• Friday Aug 10, 2012

    Brazil stands in Mexico's Olympic path

    By Michael Lewis


    LONDON -- Mexico stands on the cusp of history, 90 minutes away from becoming the first CONCACAF team to win a men's Olympic soccer gold medal. All it needs to do is beat Brazil.

    Beat a Brazil that has won the World Cup five times and every other major men's title except the Olympics. It's only won two silver medals and two bronze.

    "We need to be perfect if we want to win," Mexico coach Luis Fernando Tena said Friday.

    Mexico has never finished higher than fourth - when it hosted the Games in 1968, and it already is guaranteed a silver.

    But Tena won't be satisfied with runner-up status.

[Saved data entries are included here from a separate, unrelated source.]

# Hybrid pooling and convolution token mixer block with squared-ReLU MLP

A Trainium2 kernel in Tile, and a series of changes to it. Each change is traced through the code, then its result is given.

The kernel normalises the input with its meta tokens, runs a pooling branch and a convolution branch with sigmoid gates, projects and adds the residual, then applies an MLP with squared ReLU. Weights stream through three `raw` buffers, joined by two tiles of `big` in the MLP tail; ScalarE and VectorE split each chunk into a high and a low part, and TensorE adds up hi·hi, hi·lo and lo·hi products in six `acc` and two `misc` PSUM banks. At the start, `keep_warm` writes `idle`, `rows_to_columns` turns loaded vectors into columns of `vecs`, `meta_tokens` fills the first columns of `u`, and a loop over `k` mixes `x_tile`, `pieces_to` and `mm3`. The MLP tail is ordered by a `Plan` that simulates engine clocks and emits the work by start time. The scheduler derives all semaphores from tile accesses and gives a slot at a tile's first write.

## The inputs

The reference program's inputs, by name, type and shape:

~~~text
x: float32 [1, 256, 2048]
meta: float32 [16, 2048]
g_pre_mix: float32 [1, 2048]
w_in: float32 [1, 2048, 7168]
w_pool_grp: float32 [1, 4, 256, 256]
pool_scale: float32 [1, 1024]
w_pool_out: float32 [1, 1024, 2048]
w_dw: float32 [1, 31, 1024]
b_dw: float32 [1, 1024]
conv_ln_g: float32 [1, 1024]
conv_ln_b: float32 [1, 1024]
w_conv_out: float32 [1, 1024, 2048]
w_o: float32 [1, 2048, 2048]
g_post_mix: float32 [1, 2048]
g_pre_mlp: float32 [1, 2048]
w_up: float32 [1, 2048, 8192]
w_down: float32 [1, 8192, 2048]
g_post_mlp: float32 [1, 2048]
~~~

    "We already have the silver in our hands," he said, "but we are not content with this. We want to close the tournament going for the gold. We have the wherewithal to do it.

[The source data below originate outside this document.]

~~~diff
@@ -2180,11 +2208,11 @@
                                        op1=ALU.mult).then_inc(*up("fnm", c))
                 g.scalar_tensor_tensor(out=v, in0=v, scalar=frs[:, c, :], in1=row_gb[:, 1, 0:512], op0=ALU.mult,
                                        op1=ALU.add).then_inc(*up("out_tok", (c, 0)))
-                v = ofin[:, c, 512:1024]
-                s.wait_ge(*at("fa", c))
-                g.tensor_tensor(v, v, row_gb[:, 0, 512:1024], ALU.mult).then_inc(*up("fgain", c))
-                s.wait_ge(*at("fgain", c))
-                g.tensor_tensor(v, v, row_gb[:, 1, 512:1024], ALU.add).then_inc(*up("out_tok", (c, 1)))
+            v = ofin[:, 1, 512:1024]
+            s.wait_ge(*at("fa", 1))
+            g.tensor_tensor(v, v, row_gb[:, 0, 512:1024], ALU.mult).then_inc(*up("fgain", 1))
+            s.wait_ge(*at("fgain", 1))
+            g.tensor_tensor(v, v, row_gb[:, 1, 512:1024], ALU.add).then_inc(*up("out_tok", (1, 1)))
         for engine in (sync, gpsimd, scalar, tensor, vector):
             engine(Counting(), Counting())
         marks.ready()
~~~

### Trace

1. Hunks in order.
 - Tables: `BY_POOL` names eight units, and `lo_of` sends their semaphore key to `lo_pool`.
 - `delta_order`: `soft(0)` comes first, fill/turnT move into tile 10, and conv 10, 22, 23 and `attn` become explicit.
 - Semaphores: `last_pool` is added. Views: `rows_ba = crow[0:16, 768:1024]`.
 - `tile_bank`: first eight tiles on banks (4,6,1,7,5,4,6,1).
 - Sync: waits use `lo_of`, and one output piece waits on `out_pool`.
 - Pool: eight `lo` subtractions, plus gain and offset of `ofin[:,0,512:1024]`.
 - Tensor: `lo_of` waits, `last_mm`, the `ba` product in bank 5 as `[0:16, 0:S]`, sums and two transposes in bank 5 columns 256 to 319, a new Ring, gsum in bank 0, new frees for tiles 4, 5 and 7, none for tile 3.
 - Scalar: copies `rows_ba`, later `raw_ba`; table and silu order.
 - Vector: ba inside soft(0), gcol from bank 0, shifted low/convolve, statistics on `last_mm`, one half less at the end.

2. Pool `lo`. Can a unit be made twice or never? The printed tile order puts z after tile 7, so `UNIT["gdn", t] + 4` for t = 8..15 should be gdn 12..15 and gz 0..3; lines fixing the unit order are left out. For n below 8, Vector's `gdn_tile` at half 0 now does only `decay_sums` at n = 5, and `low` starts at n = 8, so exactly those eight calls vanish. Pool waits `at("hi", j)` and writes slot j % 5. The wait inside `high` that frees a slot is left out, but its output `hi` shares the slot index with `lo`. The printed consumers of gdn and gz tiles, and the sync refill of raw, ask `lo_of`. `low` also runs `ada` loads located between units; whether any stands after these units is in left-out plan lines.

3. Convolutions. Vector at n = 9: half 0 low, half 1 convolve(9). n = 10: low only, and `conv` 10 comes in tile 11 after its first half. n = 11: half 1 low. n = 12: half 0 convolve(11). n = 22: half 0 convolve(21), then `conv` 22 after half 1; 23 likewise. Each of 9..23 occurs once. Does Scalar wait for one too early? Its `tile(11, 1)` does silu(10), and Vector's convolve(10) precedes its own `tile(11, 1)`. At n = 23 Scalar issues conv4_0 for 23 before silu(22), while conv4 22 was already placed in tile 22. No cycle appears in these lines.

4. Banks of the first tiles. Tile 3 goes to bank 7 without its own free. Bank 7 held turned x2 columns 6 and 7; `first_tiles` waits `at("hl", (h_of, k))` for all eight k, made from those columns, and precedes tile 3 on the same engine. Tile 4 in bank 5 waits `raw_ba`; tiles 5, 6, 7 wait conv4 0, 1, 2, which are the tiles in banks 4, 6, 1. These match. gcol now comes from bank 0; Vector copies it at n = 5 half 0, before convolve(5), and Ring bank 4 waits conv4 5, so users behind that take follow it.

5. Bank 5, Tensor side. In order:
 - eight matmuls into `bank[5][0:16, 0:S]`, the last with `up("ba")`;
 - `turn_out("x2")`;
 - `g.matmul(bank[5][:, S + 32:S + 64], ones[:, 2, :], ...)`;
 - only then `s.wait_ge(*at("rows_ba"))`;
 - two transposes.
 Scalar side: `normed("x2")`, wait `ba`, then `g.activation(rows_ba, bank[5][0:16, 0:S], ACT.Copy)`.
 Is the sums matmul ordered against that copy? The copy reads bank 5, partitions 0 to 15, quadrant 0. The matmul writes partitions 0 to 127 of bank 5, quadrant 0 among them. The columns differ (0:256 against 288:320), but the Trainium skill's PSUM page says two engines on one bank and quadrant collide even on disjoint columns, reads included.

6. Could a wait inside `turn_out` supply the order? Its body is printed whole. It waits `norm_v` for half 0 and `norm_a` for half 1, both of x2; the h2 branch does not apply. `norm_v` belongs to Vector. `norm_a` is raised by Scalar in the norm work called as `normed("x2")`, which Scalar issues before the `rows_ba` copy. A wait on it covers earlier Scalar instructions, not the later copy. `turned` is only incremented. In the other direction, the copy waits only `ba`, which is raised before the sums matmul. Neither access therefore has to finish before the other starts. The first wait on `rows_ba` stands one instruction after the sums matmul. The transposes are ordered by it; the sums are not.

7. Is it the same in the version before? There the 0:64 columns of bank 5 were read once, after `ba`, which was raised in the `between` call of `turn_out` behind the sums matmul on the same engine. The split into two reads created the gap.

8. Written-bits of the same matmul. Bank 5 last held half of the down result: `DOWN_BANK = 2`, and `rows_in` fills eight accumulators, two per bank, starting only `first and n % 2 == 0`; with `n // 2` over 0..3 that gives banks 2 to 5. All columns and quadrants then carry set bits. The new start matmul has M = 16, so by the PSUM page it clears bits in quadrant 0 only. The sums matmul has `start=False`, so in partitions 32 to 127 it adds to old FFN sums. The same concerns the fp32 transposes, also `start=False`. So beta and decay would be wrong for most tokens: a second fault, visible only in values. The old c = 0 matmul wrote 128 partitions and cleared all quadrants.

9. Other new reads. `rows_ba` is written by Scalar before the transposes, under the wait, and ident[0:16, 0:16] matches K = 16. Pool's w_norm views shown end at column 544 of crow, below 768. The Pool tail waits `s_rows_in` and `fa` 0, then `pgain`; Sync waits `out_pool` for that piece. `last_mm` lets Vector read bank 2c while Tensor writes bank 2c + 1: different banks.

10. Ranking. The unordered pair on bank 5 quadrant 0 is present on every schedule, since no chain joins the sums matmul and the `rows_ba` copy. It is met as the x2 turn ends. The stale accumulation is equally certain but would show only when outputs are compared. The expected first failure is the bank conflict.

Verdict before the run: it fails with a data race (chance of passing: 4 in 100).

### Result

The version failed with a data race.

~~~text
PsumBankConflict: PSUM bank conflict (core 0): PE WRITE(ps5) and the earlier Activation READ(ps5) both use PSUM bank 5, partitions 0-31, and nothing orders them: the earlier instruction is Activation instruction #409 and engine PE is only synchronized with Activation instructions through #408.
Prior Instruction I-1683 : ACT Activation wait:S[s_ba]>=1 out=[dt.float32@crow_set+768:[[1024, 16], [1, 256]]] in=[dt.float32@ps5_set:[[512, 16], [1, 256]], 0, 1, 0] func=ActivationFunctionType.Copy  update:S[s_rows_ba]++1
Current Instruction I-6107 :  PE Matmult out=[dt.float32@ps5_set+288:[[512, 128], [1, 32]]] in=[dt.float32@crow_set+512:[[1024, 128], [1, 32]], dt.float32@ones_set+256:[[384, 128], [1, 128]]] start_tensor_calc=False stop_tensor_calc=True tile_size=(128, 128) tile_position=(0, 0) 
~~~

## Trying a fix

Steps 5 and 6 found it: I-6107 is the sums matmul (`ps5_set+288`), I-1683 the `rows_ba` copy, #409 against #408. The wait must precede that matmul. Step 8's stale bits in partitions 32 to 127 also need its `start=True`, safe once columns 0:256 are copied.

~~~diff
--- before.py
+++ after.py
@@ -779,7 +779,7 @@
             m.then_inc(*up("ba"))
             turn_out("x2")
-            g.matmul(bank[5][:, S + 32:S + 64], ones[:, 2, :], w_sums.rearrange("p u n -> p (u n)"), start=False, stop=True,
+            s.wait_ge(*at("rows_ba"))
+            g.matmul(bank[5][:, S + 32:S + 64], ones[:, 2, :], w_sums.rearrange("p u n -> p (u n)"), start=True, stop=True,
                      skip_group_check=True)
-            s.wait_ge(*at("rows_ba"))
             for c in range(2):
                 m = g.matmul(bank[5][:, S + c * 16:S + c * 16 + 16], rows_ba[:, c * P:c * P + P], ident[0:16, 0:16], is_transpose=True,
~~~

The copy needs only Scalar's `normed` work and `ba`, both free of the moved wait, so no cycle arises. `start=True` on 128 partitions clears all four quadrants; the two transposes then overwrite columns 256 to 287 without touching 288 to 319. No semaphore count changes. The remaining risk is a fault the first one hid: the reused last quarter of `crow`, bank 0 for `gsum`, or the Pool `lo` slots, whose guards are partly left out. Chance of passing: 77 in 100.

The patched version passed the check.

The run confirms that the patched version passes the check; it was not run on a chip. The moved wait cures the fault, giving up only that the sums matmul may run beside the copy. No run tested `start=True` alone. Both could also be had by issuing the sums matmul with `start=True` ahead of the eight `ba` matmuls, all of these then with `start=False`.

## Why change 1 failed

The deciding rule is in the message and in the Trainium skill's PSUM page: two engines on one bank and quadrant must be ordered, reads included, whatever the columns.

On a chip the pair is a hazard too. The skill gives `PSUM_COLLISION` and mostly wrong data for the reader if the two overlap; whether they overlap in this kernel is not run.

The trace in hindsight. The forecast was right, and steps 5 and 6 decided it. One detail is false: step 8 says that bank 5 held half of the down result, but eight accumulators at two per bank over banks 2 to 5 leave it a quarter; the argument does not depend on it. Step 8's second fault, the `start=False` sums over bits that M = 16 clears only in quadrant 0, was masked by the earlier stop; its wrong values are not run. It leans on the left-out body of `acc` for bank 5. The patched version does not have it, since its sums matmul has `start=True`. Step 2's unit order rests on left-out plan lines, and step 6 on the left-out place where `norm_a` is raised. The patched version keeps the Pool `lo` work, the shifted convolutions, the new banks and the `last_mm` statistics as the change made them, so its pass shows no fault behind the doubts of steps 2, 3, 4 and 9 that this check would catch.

    "Brazil is a wonderful team. They are favorites. Yesterday I was reading [that Las Vegas] was taking bets against Mexico in favor of Brazil in huge margins. Mexico has a strong team and we trust ourselves."

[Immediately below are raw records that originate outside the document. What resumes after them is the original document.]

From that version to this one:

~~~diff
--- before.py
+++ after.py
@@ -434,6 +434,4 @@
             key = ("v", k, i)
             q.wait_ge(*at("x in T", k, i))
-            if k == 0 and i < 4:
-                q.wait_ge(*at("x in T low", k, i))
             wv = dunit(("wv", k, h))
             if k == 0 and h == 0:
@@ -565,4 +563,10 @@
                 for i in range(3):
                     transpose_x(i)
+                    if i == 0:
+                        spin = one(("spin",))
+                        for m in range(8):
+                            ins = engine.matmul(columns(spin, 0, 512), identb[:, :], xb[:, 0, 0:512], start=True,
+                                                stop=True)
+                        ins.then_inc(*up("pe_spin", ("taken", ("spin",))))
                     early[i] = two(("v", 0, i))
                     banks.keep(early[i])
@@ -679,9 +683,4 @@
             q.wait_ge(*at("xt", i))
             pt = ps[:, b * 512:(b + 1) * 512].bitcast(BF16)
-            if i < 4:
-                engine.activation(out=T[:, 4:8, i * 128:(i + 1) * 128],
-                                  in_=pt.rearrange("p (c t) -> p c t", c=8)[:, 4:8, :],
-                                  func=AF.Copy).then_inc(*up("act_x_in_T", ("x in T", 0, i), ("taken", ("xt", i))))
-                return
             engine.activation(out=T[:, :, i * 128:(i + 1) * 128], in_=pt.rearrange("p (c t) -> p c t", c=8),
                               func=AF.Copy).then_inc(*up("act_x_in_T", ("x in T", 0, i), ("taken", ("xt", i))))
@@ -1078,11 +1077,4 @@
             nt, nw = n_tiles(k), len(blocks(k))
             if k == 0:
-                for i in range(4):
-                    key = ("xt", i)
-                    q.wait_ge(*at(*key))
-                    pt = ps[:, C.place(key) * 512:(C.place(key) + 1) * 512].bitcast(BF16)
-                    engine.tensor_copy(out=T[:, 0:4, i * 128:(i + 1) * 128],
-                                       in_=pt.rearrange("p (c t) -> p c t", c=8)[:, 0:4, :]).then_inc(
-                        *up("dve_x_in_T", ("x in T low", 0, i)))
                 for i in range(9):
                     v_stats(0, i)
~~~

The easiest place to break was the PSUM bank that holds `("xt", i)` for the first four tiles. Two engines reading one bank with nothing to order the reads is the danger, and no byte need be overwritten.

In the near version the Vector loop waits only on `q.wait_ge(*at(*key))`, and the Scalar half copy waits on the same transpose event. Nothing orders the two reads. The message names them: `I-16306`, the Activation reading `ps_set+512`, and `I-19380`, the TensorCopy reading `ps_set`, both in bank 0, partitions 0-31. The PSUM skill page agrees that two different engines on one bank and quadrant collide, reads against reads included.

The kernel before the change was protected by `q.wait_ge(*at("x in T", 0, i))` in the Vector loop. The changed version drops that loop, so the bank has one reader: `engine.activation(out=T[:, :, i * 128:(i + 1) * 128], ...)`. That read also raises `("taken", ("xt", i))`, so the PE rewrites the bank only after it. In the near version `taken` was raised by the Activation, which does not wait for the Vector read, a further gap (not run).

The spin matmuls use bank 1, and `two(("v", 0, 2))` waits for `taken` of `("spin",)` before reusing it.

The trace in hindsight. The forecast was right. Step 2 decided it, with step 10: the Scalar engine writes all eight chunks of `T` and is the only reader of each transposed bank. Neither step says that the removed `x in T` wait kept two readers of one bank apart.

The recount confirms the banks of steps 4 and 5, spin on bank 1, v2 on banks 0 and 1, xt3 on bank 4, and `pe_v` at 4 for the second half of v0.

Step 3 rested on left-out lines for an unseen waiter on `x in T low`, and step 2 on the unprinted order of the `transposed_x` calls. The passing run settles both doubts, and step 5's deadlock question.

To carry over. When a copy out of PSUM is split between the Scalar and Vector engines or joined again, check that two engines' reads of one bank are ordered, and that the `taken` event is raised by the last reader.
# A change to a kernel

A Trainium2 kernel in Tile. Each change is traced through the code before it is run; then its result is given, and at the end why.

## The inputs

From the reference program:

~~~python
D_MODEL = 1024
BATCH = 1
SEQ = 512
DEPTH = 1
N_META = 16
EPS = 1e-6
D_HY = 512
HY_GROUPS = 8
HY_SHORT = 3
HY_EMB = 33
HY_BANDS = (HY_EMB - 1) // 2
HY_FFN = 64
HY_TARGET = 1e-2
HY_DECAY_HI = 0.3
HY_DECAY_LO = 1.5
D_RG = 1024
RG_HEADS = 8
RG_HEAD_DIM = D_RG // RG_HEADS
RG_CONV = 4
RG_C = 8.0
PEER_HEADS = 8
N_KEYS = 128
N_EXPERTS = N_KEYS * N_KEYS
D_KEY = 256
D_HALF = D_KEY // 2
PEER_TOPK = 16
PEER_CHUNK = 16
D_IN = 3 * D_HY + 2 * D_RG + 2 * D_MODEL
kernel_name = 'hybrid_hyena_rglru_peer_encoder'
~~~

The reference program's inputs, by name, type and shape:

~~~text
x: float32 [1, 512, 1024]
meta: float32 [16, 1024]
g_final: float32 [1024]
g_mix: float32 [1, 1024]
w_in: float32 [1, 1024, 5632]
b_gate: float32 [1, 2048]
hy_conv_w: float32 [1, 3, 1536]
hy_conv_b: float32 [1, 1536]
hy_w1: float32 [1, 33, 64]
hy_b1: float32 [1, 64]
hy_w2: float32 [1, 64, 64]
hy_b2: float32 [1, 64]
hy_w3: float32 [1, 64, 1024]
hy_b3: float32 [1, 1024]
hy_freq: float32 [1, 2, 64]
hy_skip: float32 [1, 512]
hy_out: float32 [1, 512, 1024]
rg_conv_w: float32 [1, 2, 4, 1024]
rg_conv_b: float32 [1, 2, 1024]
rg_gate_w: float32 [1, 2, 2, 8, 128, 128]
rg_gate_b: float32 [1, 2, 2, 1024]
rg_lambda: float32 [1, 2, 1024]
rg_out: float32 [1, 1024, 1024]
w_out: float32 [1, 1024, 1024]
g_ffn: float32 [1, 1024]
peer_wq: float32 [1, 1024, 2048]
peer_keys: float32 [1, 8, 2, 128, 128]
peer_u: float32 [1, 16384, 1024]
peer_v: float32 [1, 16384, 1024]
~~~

    El Tri will have to trust itself without its best player at the Summer Games -- forward Giovani dos Santos, who is out with a muscle tear in his thigh. Dos Santos, who plays for Tottenham in the English Premier League in this city, has scored three goals (tied for third in scoring) and set up two others.

    "Unfortunately, Giovani, who is a great player, will not be able to play," Tena said. "He has played at a very high level.

    "He had dreams of playing in this game. He is sad. It is painful for him, the players and the team. But we have a very strong team that can overcome adversity."

    Despite much prodding Tena is not disclosing Dos Santos' replacement.

    "You will find out an hour before the match," he said. "We have thought about it and come to a decision and prepared. But I would rather put some mystery into this thing."

    There is no mystery that the players are not just playing for themselves, but for Mexicans back home.

    "We are very happy to do this for the Mexican people," he said. "We are trying to give pleasure and emotion and spiritual needs for those following the Mexican team. These things are so much needed by Mexicans right now."

    Mexico has enjoyed success against Brazil - winning three of their last five meetings -- at the senior level.

    "They are a great team," Brazilian forward Neymar said. "They have been together for a long time and it will be a tough game. They have great players but so do we. We have prepared well and hopefully we can show on Saturday that we are the winners."

    Like most Brazilian teams, this one has many weapons. Leandro Damiao leads all scorers in the men's competition with six goals, but this team lives and dies by the creative ability of Neymar.

    "We do worry about Neymar but we haven't thought about personal marking. We think about zones," Tena said. "They have huge players, not just Neymar. They have Oscar, Rafael and Marcelo."